Precious gives an audible gasp, and I see the flashlight whisk back to the larger lump. “How dare you?! You – you hot pink indigo!” she hisses.
This time I do laugh. While I'm clutching my stomach from the weight of my laughter, they both scream and throw the blanket off them.
“Mama!” they cry as they rush over to me.
Their little arms wrap around my body. As I hug them back, I kiss the tops of their freshly cleaned heads. “What are you two doing?”
Zabien holds me tighter and sobs, “I'm sorry, Mama! Please, don't get us in trouble.”
Precious has the opposite reaction. Instead, she stubs her foot into the ground and avoids my eyes. I sigh and look hard at her. “Do you have any explanations, Precious?” I ask sternly.
“Well … ” she hesitates.
Zabien, however, has no such qualms. He cries out, “We were – we were using colorful language!” Precious looks murderously at the little tattle. Then, he buries his face in my shirt and boohoos loud enough to wake-up Daniel.
Wiping sleep from his eyes, Daniel stumbles into the room. In his worry, he clips the door-frame and agitatedly flicks the light on. “Is everyone alright?” he asks.
“Mhmm,” I answer, rubbing his shoulder while trying to pacify Zabien. “These two were using some 'colorful' language, though.” My eyes glint with laughter as I tell Daniel, and he understands what I mean.

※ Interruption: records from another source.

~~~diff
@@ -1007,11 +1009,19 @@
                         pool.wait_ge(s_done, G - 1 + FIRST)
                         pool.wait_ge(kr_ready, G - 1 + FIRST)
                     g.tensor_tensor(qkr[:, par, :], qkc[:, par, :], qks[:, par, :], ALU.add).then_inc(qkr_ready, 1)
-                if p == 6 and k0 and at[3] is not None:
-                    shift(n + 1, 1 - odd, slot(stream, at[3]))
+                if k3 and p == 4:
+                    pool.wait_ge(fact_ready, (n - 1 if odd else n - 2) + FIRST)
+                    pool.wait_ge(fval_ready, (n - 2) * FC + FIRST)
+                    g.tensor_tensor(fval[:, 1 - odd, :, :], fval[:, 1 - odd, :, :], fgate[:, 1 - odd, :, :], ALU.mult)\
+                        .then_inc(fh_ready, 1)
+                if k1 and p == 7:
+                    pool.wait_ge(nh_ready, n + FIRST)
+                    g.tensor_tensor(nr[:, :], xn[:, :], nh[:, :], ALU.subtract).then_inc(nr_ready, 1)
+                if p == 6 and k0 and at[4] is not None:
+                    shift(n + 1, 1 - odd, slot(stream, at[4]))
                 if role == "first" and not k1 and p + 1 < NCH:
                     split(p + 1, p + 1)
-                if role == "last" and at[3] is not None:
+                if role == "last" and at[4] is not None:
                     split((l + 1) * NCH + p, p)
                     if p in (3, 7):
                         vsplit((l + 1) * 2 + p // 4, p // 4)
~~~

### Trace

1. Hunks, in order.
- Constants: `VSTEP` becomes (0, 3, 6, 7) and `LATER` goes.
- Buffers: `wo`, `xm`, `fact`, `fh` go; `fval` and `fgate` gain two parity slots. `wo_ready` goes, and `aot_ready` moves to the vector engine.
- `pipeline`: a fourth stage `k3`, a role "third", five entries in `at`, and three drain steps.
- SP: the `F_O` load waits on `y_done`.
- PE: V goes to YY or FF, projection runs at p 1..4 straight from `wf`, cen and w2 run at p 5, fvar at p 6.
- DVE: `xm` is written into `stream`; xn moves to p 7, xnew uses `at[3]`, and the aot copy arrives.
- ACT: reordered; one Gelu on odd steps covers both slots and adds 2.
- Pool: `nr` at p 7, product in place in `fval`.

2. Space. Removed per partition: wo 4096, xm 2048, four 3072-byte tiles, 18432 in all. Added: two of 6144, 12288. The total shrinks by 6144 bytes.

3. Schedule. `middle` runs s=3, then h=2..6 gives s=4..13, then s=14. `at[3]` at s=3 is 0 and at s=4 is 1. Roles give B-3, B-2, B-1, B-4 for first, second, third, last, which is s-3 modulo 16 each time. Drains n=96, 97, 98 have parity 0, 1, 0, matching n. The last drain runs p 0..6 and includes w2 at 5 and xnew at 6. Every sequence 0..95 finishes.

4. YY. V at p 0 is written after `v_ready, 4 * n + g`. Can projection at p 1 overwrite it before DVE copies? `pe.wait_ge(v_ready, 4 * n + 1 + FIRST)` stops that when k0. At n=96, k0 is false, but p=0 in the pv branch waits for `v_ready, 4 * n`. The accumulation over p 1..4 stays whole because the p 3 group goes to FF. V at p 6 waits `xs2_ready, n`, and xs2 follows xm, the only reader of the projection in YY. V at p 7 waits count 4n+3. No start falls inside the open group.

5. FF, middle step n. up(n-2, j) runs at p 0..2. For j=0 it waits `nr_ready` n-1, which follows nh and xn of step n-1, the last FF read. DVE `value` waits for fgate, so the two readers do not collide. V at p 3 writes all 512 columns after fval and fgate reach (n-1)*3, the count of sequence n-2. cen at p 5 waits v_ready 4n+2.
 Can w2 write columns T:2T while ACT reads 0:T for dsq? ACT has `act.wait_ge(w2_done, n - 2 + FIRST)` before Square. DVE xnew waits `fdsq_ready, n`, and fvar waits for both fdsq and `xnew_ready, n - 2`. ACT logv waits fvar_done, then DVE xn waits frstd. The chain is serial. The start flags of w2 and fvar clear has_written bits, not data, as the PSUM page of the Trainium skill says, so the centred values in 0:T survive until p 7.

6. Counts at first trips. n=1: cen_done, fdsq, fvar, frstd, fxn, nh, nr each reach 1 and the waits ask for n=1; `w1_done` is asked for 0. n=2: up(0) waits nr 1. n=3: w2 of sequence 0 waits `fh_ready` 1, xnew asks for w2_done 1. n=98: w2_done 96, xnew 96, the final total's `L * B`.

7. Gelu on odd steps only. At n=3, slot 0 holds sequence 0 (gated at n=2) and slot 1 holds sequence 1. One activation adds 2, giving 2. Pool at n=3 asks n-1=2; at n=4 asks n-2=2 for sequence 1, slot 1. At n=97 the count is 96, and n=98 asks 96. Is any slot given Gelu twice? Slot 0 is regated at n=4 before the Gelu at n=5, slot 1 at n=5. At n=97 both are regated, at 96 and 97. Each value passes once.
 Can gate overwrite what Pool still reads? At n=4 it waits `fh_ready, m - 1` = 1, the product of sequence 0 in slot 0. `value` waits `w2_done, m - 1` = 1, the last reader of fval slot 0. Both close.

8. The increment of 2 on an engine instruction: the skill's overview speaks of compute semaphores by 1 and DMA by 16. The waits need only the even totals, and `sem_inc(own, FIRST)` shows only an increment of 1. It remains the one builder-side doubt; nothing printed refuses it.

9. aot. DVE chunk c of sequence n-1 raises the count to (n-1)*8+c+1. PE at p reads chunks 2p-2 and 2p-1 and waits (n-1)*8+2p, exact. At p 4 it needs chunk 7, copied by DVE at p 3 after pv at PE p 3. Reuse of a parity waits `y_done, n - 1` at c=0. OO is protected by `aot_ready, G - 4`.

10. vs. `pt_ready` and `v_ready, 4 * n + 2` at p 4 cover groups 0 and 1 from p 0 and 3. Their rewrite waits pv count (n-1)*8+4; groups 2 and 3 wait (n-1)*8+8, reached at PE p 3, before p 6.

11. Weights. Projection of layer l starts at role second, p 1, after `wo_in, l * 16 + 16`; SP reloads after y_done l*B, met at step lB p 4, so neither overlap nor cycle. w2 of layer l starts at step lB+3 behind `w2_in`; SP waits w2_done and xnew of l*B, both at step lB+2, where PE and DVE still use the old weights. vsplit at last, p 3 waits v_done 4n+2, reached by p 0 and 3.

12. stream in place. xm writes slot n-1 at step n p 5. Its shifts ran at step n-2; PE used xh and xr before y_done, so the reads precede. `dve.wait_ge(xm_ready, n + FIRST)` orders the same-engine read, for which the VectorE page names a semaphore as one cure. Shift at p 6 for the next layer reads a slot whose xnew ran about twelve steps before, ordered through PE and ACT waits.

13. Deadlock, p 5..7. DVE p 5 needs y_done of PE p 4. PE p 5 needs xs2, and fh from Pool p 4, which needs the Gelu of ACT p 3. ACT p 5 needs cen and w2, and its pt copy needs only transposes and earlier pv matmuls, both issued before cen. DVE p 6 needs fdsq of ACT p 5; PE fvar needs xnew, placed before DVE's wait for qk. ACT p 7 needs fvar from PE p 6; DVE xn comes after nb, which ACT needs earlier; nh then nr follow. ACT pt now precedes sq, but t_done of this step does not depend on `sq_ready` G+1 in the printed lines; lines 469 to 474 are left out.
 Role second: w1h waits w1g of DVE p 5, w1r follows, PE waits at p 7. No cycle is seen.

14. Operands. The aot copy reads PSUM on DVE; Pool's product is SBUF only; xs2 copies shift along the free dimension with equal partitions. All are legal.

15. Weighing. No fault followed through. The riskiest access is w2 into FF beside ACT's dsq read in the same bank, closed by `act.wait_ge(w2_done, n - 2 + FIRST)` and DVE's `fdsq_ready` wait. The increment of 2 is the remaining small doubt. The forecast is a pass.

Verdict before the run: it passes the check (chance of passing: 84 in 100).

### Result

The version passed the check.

“Little rascals,” he crows out. With one arm, he sweeps up Precious and uses the other to tickle her. She screams and shrieks. Then, Zabien runs around giggling as he tries to escape the same fate. We chase the little guys, catch them, tickle them, kiss them, and repeat until everyone ends up sleeping in mine and Daniel's bed.
I don't mind. Even though there's little privacy and the bed is uncomfortably cramped and it's one o’clock and I still can't sleep, I smile. I think about all the events of the day. All of the mistakes. All of the misunderstandings. And, somehow, I smile. Somethings don't change no matter how old you get. Like loving pizza, people being on different pages is inevitable. People are different. And, that's good, but sometimes it means we disagree or don't understand each other or even refuse to understand the other person's point of view. Maybe I should be thinking about how I could fix these perpetual flaws in myself, but I actually find comfort in them. I don't know why. It's against everything I believe in. Maybe it's because I’m human, but I don't really care. All I can think about is how I’m dying for another slice of pizza.